Essas cenas da liturgia da palavra de hoje da entrada triunfal de Jesus em Jerusalém e dos gritos enlouquecidos da multidão pedindo sua crucificação pede-nos coerência e perseverança, aprofundamento da nossa fidelidade, para que os nossos propósitos não sejam luz que brilha momentaneamente e logo se apaga. Dentro do nosso coração, há profundos contrastes: somos capazes do melhor gesto para alguns e do pior para outros. Se queremos ter em nós a vida divina, triunfar com Cristo, temos de ser constantes e matar pela penitência o que nos afasta de Deus e nos impede de acompanhar o Senhor até a Cruz.
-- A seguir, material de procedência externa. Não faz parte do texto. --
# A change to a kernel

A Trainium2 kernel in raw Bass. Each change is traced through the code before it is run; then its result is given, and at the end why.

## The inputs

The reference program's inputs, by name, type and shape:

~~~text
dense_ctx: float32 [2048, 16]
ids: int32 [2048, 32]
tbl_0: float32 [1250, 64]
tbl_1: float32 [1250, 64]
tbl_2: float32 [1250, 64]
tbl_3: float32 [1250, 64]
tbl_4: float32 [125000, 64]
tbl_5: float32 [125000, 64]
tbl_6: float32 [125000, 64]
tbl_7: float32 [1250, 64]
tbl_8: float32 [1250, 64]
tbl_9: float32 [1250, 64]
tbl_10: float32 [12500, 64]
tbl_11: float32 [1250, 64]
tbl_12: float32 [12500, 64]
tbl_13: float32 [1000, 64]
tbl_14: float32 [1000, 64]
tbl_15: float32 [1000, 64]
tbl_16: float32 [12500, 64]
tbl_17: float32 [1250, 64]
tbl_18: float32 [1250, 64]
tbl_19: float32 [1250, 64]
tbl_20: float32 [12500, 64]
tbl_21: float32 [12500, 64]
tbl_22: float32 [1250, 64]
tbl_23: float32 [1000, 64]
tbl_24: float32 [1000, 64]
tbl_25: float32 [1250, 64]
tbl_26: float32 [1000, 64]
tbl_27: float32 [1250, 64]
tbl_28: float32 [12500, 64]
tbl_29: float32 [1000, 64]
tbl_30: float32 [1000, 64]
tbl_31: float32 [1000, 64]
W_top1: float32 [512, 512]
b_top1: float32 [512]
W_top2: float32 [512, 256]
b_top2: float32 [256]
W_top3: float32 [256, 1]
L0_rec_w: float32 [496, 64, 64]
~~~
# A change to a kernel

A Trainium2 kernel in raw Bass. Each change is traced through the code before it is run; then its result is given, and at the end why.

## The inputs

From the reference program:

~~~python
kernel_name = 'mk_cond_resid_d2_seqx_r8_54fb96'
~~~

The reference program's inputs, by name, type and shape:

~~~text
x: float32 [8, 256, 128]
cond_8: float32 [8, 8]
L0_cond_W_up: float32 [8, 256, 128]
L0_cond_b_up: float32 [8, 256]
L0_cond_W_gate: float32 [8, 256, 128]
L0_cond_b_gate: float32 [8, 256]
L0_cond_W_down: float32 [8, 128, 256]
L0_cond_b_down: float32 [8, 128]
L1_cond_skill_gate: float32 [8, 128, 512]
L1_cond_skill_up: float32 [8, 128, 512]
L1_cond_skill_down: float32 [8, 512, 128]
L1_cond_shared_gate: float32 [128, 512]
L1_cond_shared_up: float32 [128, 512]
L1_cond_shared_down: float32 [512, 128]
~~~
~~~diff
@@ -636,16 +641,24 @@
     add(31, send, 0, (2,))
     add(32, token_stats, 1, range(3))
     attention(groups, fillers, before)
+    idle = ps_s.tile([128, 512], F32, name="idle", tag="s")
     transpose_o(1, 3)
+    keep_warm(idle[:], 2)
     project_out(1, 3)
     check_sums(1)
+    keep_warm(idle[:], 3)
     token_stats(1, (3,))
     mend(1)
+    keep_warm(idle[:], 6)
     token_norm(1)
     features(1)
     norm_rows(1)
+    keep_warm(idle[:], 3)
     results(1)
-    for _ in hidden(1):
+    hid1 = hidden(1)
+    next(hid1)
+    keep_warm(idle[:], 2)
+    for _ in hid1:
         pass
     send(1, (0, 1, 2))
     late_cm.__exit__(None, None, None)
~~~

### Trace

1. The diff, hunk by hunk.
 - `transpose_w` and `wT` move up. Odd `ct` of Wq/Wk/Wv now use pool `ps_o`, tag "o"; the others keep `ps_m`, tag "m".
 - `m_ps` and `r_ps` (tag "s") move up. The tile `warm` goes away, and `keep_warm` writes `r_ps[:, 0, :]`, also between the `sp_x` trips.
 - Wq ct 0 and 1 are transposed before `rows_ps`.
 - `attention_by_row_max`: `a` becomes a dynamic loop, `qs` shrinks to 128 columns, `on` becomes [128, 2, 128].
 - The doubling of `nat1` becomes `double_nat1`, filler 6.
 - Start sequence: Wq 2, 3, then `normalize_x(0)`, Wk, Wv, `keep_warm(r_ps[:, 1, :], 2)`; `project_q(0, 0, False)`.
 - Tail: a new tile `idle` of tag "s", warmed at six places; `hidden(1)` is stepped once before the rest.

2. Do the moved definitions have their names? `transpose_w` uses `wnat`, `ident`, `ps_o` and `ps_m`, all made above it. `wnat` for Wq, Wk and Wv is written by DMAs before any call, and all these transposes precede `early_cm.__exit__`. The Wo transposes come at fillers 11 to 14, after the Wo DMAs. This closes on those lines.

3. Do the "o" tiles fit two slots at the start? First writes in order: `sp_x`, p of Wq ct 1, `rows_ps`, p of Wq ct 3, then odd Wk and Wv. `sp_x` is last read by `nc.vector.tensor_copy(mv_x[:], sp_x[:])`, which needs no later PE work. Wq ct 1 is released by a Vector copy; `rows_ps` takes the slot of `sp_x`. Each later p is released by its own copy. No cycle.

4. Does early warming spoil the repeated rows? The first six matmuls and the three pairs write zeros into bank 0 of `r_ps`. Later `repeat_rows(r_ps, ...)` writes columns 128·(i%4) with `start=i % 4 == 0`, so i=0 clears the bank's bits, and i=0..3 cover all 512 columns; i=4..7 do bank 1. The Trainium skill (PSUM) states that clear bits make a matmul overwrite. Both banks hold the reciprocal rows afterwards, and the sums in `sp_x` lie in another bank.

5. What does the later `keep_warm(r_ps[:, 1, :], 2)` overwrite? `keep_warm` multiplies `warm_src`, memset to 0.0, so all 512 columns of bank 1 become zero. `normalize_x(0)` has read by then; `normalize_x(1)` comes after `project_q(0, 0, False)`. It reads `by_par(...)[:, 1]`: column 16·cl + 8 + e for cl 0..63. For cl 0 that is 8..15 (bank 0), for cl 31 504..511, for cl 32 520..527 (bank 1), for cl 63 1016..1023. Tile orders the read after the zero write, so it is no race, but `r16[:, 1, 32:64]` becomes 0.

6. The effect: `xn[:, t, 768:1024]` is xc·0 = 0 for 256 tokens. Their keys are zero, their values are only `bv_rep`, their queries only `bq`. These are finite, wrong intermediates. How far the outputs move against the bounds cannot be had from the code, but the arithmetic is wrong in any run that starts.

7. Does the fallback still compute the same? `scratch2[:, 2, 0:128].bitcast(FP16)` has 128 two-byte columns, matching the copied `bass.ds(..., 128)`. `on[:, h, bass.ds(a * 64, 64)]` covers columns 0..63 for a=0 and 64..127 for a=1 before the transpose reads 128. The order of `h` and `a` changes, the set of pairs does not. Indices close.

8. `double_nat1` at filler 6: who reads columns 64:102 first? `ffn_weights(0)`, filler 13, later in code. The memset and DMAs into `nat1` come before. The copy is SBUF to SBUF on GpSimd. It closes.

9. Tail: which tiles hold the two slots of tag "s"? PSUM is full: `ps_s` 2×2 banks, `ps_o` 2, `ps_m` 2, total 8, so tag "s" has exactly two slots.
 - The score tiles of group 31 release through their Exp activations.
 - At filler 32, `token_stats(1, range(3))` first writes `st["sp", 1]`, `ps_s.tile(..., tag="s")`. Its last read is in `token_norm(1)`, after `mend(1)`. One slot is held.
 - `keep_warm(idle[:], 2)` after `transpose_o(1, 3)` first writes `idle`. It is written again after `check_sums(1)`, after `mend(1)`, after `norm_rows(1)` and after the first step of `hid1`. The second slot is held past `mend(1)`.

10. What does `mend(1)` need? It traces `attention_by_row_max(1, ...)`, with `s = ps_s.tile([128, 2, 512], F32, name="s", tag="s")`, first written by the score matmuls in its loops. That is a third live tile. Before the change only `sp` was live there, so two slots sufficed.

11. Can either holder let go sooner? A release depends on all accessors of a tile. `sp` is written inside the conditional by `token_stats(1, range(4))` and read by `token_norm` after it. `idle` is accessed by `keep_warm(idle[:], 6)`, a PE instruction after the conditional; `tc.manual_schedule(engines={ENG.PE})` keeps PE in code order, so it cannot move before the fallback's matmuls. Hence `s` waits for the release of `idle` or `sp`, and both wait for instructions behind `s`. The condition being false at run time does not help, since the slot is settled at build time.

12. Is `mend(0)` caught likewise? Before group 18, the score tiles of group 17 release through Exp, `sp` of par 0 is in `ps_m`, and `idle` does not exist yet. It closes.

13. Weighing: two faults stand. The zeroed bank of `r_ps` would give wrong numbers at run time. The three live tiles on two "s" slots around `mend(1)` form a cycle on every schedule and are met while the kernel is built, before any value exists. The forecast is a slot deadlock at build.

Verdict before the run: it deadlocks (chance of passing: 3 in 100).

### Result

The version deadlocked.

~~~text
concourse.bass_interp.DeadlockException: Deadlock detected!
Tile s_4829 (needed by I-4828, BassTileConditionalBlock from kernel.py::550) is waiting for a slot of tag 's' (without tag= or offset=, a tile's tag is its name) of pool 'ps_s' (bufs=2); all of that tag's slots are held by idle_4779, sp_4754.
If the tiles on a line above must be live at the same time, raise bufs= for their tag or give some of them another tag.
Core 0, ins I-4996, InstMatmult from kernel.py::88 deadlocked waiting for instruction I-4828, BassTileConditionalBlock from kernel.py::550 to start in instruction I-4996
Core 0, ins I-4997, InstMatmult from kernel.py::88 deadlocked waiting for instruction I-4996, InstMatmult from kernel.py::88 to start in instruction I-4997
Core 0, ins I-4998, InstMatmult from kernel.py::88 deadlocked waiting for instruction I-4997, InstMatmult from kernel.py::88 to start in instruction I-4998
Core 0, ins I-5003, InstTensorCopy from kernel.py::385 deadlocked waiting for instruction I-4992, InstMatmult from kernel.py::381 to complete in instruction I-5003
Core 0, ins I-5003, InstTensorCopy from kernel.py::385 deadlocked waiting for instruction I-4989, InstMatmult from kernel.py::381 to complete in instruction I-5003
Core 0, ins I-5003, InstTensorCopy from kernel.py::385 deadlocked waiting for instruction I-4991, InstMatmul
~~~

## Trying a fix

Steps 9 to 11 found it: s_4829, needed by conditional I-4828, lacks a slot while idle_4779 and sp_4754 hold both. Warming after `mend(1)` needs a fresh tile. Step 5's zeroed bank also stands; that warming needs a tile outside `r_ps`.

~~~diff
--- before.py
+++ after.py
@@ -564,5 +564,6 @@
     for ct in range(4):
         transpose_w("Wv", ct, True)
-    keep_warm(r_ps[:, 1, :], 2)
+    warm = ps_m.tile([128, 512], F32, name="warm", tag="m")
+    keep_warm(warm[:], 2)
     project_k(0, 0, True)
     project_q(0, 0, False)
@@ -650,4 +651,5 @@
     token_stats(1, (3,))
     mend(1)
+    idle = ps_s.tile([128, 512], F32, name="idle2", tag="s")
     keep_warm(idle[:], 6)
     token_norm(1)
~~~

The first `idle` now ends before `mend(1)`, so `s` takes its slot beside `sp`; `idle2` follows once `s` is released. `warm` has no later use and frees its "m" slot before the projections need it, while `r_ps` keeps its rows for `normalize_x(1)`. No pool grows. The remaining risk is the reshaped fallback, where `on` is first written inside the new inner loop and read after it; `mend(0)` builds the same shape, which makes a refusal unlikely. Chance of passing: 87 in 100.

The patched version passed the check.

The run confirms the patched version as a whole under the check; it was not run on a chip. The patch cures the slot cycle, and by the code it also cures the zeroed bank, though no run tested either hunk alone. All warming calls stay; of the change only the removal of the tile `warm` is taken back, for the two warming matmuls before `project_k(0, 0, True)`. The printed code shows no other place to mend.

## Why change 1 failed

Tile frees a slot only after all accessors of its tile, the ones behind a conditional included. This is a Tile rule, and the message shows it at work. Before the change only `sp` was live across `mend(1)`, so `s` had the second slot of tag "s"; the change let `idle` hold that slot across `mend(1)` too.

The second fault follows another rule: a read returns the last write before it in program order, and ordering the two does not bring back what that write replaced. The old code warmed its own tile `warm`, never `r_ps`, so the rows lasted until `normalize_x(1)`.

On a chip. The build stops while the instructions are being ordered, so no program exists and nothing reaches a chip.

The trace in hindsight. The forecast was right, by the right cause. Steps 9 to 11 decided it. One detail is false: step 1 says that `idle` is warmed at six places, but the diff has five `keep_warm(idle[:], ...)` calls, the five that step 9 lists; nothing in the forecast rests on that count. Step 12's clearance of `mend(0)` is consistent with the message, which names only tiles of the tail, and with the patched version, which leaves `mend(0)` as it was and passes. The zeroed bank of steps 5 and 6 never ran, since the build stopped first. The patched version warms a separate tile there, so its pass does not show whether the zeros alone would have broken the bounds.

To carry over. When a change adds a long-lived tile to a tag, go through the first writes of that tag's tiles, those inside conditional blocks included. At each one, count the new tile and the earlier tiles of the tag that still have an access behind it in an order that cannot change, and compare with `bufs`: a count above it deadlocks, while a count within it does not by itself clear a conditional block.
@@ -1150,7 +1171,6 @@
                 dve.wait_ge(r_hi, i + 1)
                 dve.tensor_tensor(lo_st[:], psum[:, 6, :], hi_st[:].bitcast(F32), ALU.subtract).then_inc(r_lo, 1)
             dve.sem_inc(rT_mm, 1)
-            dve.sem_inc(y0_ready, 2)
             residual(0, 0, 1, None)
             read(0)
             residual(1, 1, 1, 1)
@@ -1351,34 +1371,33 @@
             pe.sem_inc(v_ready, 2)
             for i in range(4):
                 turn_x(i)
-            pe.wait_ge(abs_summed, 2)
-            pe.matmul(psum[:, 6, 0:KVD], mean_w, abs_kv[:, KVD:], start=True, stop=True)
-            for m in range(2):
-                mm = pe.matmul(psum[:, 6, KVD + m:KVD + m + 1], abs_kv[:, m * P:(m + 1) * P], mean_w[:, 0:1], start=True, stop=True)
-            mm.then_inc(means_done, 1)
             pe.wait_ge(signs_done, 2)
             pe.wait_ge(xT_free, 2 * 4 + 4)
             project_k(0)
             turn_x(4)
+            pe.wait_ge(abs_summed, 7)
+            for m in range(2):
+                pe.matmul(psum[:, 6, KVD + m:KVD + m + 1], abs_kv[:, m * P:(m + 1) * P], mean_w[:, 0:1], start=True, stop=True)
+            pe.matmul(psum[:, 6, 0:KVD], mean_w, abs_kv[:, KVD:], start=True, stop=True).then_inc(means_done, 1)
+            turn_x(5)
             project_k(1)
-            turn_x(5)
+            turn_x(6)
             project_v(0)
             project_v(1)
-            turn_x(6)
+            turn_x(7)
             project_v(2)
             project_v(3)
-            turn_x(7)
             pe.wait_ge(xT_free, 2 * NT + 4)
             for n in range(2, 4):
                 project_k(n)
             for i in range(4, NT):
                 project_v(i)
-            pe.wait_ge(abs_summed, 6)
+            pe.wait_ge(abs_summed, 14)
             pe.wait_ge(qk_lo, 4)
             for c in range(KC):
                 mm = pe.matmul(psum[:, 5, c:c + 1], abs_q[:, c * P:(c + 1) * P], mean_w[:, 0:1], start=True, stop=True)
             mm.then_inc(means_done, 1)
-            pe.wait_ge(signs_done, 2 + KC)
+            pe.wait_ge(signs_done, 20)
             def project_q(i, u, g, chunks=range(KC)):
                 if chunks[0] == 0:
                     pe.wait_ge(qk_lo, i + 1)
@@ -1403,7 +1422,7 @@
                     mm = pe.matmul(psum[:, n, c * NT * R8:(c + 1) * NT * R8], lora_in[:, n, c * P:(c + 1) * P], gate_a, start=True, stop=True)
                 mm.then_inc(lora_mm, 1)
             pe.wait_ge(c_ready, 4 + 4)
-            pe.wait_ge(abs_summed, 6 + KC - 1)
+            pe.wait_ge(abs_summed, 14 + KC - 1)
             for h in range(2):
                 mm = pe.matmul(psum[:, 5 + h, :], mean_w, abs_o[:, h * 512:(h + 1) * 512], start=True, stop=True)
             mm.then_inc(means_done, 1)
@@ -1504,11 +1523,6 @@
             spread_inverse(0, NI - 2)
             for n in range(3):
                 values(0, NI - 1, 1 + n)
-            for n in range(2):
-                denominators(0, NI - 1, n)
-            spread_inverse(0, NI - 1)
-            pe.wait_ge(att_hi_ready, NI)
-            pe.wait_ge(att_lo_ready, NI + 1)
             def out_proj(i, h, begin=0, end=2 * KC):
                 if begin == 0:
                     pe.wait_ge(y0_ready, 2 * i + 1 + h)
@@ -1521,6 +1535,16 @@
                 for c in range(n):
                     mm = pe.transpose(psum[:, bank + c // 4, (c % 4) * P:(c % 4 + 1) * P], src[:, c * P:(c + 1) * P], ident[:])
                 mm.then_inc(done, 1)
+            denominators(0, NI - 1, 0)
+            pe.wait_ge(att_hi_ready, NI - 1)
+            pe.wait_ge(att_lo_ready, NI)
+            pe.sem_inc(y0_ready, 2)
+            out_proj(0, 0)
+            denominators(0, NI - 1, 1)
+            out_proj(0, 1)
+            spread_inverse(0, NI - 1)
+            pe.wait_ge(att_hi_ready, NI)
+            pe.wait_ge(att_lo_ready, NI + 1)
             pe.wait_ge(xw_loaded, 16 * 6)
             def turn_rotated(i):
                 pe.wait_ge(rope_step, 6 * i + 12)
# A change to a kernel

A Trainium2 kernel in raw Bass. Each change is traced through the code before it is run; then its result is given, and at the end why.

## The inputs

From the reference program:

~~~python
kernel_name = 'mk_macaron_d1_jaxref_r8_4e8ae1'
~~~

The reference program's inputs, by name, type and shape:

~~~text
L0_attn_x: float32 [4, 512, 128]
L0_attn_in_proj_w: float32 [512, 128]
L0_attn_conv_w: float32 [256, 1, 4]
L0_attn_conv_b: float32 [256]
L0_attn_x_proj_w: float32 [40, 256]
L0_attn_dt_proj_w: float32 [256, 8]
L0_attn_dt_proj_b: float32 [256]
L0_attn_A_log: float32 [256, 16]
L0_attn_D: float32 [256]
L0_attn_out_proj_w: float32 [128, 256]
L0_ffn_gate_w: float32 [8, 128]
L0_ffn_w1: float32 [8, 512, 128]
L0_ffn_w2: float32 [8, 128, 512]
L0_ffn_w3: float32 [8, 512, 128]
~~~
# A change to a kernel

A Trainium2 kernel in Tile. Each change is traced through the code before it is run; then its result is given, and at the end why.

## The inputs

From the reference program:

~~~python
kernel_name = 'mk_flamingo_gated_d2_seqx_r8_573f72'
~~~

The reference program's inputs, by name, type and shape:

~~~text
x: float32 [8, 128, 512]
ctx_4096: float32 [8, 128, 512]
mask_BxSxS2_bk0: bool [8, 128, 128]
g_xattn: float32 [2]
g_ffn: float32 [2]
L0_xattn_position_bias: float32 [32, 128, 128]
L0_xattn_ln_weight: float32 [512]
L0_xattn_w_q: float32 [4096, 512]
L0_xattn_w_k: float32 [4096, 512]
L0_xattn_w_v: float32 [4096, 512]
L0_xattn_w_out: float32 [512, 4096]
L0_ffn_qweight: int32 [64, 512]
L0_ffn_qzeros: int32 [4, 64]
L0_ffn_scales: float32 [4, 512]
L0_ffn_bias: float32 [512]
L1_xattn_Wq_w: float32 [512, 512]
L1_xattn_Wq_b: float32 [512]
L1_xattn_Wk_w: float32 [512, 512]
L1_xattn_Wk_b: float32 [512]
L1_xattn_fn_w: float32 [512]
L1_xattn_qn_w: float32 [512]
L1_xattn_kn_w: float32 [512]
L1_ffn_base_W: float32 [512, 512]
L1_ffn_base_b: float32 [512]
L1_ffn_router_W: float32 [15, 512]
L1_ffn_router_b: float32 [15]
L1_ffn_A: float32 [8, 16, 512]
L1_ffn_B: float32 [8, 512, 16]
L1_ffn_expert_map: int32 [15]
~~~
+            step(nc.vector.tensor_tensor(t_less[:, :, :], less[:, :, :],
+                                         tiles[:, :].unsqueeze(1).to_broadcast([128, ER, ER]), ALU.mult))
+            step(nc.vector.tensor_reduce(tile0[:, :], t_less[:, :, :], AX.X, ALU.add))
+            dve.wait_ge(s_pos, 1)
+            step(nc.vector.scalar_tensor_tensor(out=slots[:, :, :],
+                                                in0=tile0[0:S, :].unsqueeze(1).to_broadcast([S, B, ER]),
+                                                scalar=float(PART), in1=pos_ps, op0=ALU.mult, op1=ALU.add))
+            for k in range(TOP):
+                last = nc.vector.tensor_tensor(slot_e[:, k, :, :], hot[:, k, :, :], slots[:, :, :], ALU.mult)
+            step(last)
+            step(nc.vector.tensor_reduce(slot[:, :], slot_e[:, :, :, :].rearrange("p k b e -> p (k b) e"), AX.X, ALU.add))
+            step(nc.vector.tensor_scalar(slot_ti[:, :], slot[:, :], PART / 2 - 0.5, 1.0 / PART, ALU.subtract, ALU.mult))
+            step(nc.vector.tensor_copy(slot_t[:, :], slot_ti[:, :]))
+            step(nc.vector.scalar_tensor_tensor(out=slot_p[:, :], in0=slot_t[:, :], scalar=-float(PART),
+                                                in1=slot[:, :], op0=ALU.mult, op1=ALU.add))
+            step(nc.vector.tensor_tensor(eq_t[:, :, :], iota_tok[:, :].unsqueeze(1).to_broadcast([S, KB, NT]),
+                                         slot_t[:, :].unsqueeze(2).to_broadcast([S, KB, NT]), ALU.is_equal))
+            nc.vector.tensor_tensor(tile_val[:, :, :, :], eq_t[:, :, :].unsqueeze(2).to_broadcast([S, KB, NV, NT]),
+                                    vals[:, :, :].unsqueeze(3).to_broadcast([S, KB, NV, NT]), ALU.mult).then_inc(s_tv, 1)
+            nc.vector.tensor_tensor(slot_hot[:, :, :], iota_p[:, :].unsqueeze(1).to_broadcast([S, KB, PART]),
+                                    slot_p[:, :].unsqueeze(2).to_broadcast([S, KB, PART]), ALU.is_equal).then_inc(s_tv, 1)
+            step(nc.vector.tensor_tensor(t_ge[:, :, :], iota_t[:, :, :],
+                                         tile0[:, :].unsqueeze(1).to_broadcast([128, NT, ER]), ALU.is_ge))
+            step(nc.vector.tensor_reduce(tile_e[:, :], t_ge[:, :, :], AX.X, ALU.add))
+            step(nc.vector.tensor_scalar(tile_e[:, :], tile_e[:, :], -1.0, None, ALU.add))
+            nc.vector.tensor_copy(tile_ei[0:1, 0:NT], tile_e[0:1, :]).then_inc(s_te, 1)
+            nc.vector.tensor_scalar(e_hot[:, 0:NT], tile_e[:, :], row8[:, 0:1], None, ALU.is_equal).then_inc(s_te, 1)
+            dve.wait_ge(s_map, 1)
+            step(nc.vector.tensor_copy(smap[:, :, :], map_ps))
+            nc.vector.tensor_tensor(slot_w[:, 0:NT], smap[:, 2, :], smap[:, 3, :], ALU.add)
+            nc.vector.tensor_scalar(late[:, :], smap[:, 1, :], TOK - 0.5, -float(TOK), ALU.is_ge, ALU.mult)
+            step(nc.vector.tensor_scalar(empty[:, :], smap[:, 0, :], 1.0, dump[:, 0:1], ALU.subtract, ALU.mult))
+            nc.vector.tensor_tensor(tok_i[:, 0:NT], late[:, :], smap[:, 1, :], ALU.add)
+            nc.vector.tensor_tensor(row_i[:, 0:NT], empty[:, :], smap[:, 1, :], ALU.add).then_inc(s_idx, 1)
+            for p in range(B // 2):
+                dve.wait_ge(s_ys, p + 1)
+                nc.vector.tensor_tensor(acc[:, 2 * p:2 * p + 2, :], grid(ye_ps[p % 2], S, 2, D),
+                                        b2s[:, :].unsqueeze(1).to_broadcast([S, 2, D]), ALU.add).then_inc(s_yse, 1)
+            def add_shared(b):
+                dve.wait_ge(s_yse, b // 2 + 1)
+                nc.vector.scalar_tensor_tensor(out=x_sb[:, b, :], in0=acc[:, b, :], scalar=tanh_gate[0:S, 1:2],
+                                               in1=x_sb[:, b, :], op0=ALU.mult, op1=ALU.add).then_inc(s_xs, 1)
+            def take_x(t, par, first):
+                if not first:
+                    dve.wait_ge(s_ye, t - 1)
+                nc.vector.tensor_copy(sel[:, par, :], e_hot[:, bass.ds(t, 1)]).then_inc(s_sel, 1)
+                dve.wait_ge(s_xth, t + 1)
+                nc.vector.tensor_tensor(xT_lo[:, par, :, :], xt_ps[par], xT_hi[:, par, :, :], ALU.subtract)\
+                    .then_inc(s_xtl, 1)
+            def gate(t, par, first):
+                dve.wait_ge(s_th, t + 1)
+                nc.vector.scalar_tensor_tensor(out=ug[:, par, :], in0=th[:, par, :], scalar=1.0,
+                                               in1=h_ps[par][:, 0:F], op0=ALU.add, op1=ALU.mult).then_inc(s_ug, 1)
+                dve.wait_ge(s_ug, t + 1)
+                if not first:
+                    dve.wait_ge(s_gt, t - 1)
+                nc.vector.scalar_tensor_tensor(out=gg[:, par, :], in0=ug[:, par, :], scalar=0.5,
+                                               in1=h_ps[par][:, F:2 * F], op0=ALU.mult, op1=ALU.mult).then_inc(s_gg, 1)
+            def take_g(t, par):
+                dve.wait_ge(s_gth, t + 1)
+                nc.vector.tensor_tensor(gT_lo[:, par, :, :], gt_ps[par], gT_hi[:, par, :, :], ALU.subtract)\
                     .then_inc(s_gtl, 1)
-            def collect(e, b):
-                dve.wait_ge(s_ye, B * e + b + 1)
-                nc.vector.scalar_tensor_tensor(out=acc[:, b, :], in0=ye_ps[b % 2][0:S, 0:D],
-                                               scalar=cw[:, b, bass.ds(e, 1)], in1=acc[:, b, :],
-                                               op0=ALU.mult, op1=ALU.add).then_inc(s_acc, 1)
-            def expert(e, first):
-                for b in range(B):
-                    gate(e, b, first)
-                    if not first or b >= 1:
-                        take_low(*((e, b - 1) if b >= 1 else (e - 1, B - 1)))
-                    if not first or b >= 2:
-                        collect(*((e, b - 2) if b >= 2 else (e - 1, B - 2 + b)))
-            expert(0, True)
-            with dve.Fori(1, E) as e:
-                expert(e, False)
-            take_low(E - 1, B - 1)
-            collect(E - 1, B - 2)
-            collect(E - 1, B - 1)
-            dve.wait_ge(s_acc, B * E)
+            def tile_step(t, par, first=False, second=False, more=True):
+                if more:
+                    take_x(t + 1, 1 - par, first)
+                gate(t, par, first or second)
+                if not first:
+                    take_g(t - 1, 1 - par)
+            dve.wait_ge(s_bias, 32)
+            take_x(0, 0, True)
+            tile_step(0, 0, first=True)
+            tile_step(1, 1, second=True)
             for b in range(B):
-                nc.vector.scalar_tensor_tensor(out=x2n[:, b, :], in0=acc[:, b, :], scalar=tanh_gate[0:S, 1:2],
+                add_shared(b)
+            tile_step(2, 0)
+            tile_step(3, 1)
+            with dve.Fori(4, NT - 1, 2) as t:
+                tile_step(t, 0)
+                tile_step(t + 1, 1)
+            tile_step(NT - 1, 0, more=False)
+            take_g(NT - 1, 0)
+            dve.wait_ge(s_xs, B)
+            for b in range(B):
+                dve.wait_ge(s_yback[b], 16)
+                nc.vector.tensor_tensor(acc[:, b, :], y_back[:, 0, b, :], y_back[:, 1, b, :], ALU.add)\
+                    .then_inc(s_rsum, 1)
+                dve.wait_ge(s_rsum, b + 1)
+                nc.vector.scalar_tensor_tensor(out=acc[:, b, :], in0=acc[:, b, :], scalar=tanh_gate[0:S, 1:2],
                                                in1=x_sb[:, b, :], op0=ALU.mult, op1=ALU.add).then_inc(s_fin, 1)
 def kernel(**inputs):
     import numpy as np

Que esta semana santa que iniciamos seja repleta de reflexões e desejo de conversão. Peça a Deus que esta semana santa de 2018 seja diferente. Renuncie os passeios, as redes de balanço, as casas de praias, as piscinas refrescantes, aos banquetes regados a vinhos e peixe. Estes dias, e especialmente na sexta, são dias de rezar com Cristo sua Paixão, que é nossa também. Participe de todos os atos do tríduo pascal em sua Paróquia ou comunidade. Deus te livre que na hora da agonia de Jesus você esteja numa rede ou numa cama dormindo, ou bebendo aquele vinho. Deus te livre dessa infâmia. Nosso Senhor te espera na sua Paixão!